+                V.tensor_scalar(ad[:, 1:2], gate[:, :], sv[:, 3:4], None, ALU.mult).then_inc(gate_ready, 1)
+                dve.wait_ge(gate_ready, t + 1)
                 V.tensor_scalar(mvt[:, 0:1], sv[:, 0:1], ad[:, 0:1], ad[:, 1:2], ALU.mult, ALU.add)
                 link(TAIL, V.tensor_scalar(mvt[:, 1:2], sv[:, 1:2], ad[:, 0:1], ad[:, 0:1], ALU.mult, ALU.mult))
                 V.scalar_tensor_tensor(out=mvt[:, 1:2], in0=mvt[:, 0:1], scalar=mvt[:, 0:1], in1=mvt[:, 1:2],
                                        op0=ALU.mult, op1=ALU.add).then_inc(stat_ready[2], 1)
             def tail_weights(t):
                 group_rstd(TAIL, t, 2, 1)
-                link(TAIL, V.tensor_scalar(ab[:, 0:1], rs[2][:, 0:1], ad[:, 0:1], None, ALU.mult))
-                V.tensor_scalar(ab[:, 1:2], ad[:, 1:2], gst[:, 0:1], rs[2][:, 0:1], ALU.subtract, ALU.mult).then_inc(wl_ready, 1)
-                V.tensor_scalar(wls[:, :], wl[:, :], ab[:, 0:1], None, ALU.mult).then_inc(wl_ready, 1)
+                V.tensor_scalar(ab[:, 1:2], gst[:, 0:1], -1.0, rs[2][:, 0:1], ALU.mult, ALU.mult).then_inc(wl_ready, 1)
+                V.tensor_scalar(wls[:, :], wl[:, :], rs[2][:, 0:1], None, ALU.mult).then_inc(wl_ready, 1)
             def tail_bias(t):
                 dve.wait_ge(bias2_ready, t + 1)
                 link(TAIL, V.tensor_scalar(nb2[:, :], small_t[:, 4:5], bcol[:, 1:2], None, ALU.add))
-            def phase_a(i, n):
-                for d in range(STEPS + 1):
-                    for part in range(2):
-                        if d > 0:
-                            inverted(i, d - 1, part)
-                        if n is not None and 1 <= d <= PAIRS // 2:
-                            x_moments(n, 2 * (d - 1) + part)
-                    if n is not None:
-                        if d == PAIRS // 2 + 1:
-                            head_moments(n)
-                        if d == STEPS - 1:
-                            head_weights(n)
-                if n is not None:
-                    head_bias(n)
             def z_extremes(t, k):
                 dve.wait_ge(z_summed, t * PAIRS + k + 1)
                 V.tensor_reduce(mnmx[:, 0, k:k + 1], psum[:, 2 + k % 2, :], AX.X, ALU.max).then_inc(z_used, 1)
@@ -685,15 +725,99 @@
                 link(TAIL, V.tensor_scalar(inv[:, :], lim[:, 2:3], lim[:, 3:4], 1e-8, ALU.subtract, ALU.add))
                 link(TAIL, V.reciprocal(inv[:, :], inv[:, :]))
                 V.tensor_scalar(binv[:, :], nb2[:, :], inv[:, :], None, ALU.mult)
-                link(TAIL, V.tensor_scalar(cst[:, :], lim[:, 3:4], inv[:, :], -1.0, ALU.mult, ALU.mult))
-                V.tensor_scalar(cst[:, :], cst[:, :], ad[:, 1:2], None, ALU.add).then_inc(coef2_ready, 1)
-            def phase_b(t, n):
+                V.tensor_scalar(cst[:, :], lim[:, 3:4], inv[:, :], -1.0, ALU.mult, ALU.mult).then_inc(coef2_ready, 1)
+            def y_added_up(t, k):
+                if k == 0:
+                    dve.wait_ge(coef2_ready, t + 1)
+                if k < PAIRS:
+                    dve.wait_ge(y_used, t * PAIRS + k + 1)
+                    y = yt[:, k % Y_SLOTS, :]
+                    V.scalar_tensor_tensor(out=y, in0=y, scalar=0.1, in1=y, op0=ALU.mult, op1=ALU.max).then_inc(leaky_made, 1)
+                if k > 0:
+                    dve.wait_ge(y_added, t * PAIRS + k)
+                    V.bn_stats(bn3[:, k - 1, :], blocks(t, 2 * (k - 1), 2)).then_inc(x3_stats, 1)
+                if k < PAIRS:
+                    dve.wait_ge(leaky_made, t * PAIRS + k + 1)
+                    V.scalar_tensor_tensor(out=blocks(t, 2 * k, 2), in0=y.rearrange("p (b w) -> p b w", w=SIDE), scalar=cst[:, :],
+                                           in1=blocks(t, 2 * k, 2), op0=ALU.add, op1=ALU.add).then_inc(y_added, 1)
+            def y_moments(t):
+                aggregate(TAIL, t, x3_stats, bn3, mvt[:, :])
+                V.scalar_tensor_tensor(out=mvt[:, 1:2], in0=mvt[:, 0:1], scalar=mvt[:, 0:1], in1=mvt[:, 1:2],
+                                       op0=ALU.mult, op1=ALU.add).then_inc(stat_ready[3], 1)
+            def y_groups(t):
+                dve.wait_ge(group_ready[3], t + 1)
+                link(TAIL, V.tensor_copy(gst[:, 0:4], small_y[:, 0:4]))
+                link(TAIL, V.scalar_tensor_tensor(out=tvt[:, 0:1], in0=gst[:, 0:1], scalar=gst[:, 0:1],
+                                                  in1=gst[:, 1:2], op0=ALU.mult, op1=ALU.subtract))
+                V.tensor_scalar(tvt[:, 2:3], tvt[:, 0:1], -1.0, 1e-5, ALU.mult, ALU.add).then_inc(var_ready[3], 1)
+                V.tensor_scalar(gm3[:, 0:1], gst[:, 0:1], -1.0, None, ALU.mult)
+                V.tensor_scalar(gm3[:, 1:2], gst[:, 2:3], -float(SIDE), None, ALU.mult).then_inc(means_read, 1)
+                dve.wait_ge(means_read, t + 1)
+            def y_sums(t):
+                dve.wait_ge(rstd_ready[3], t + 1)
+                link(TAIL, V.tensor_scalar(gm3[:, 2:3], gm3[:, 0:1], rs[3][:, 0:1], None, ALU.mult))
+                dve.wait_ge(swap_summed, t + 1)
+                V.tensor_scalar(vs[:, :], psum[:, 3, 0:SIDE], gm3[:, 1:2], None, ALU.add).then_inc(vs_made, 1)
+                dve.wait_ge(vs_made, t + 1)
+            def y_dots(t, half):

*-*-*

_Aim of the exercise_.
In full and word for word, write out the data above.

_Task output_.
+                V.tensor_scalar(ad[:, 1:2], gate[:, :], sv[:, 3:4], None, ALU.mult).then_inc(gate_ready, 1)
+                dve.wait_ge(gate_ready, t + 1)
                 V.tensor_scalar(mvt[:, 0:1], sv[:, 0:1], ad[:, 0:1], ad[:, 1:2], ALU.mult, ALU.add)
                 link(TAIL, V.tensor_scalar(mvt[:, 1:2], sv[:, 1:2], ad[:, 0:1], ad[:, 0:1], ALU.mult, ALU.mult))
                 V.scalar_tensor_tensor(out=mvt[:, 1:2], in0=mvt[:, 0:1], scalar=mvt[:, 0:1], in1=mvt[:, 1:2],
                                        op0=ALU.mult, op1=ALU.add).then_inc(stat_ready[2], 1)
             def tail_weights(t):
                 group_rstd(TAIL, t, 2, 1)
-                link(TAIL, V.tensor_scalar(ab[:, 0:1], rs[2][:, 0:1], ad[:, 0:1], None, ALU.mult))
-                V.tensor_scalar(ab[:, 1:2], ad[:, 1:2], gst[:, 0:1], rs[2][:, 0:1], ALU.subtract, ALU.mult).then_inc(wl_ready, 1)
-                V.tensor_scalar(wls[:, :], wl[:, :], ab[:, 0:1], None, ALU.mult).then_inc(wl_ready, 1)
+                V.tensor_scalar(ab[:, 1:2], gst[:, 0:1], -1.0, rs[2][:, 0:1], ALU.mult, ALU.mult).then_inc(wl_ready, 1)
+                V.tensor_scalar(wls[:, :], wl[:, :], rs[2][:, 0:1], None, ALU.mult).then_inc(wl_ready, 1)
             def tail_bias(t):
                 dve.wait_ge(bias2_ready, t + 1)
                 link(TAIL, V.tensor_scalar(nb2[:, :], small_t[:, 4:5], bcol[:, 1:2], None, ALU.add))
-            def phase_a(i, n):
-                for d in range(STEPS + 1):
-                    for part in range(2):
-                        if d > 0:
-                            inverted(i, d - 1, part)
-                        if n is not None and 1 <= d <= PAIRS // 2:
-                            x_moments(n, 2 * (d - 1) + part)
-                    if n is not None:
-                        if d == PAIRS // 2 + 1:
-                            head_moments(n)
-                        if d == STEPS - 1:
-                            head_weights(n)
-                if n is not None:
-                    head_bias(n)
             def z_extremes(t, k):
                 dve.wait_ge(z_summed, t * PAIRS + k + 1)
                 V.tensor_reduce(mnmx[:, 0, k:k + 1], psum[:, 2 + k % 2, :], AX.X, ALU.max).then_inc(z_used, 1)
@@ -685,15 +725,99 @@
                 link(TAIL, V.tensor_scalar(inv[:, :], lim[:, 2:3], lim[:, 3:4], 1e-8, ALU.subtract, ALU.add))
                 link(TAIL, V.reciprocal(inv[:, :], inv[:, :]))
                 V.tensor_scalar(binv[:, :], nb2[:, :], inv[:, :], None, ALU.mult)
-                link(TAIL, V.tensor_scalar(cst[:, :], lim[:, 3:4], inv[:, :], -1.0, ALU.mult, ALU.mult))
-                V.tensor_scalar(cst[:, :], cst[:, :], ad[:, 1:2], None, ALU.add).then_inc(coef2_ready, 1)
-            def phase_b(t, n):
+                V.tensor_scalar(cst[:, :], lim[:, 3:4], inv[:, :], -1.0, ALU.mult, ALU.mult).then_inc(coef2_ready, 1)
+            def y_added_up(t, k):
+                if k == 0:
+                    dve.wait_ge(coef2_ready, t + 1)
+                if k < PAIRS:
+                    dve.wait_ge(y_used, t * PAIRS + k + 1)
+                    y = yt[:, k % Y_SLOTS, :]
+                    V.scalar_tensor_tensor(out=y, in0=y, scalar=0.1, in1=y, op0=ALU.mult, op1=ALU.max).then_inc(leaky_made, 1)
+                if k > 0:
+                    dve.wait_ge(y_added, t * PAIRS + k)
+                    V.bn_stats(bn3[:, k - 1, :], blocks(t, 2 * (k - 1), 2)).then_inc(x3_stats, 1)
+                if k < PAIRS:
+                    dve.wait_ge(leaky_made, t * PAIRS + k + 1)
+                    V.scalar_tensor_tensor(out=blocks(t, 2 * k, 2), in0=y.rearrange("p (b w) -> p b w", w=SIDE), scalar=cst[:, :],
+                                           in1=blocks(t, 2 * k, 2), op0=ALU.add, op1=ALU.add).then_inc(y_added, 1)
+            def y_moments(t):
+                aggregate(TAIL, t, x3_stats, bn3, mvt[:, :])
+                V.scalar_tensor_tensor(out=mvt[:, 1:2], in0=mvt[:, 0:1], scalar=mvt[:, 0:1], in1=mvt[:, 1:2],
+                                       op0=ALU.mult, op1=ALU.add).then_inc(stat_ready[3], 1)
+            def y_groups(t):
+                dve.wait_ge(group_ready[3], t + 1)
+                link(TAIL, V.tensor_copy(gst[:, 0:4], small_y[:, 0:4]))
+                link(TAIL, V.scalar_tensor_tensor(out=tvt[:, 0:1], in0=gst[:, 0:1], scalar=gst[:, 0:1],
+                                                  in1=gst[:, 1:2], op0=ALU.mult, op1=ALU.subtract))
+                V.tensor_scalar(tvt[:, 2:3], tvt[:, 0:1], -1.0, 1e-5, ALU.mult, ALU.add).then_inc(var_ready[3], 1)
+                V.tensor_scalar(gm3[:, 0:1], gst[:, 0:1], -1.0, None, ALU.mult)
+                V.tensor_scalar(gm3[:, 1:2], gst[:, 2:3], -float(SIDE), None, ALU.mult).then_inc(means_read, 1)
+                dve.wait_ge(means_read, t + 1)
+            def y_sums(t):
+                dve.wait_ge(rstd_ready[3], t + 1)
+                link(TAIL, V.tensor_scalar(gm3[:, 2:3], gm3[:, 0:1], rs[3][:, 0:1], None, ALU.mult))
+                dve.wait_ge(swap_summed, t + 1)
+                V.tensor_scalar(vs[:, :], psum[:, 3, 0:SIDE], gm3[:, 1:2], None, ALU.add).then_inc(vs_made, 1)
+                dve.wait_ge(vs_made, t + 1)
+            def y_dots(t, half):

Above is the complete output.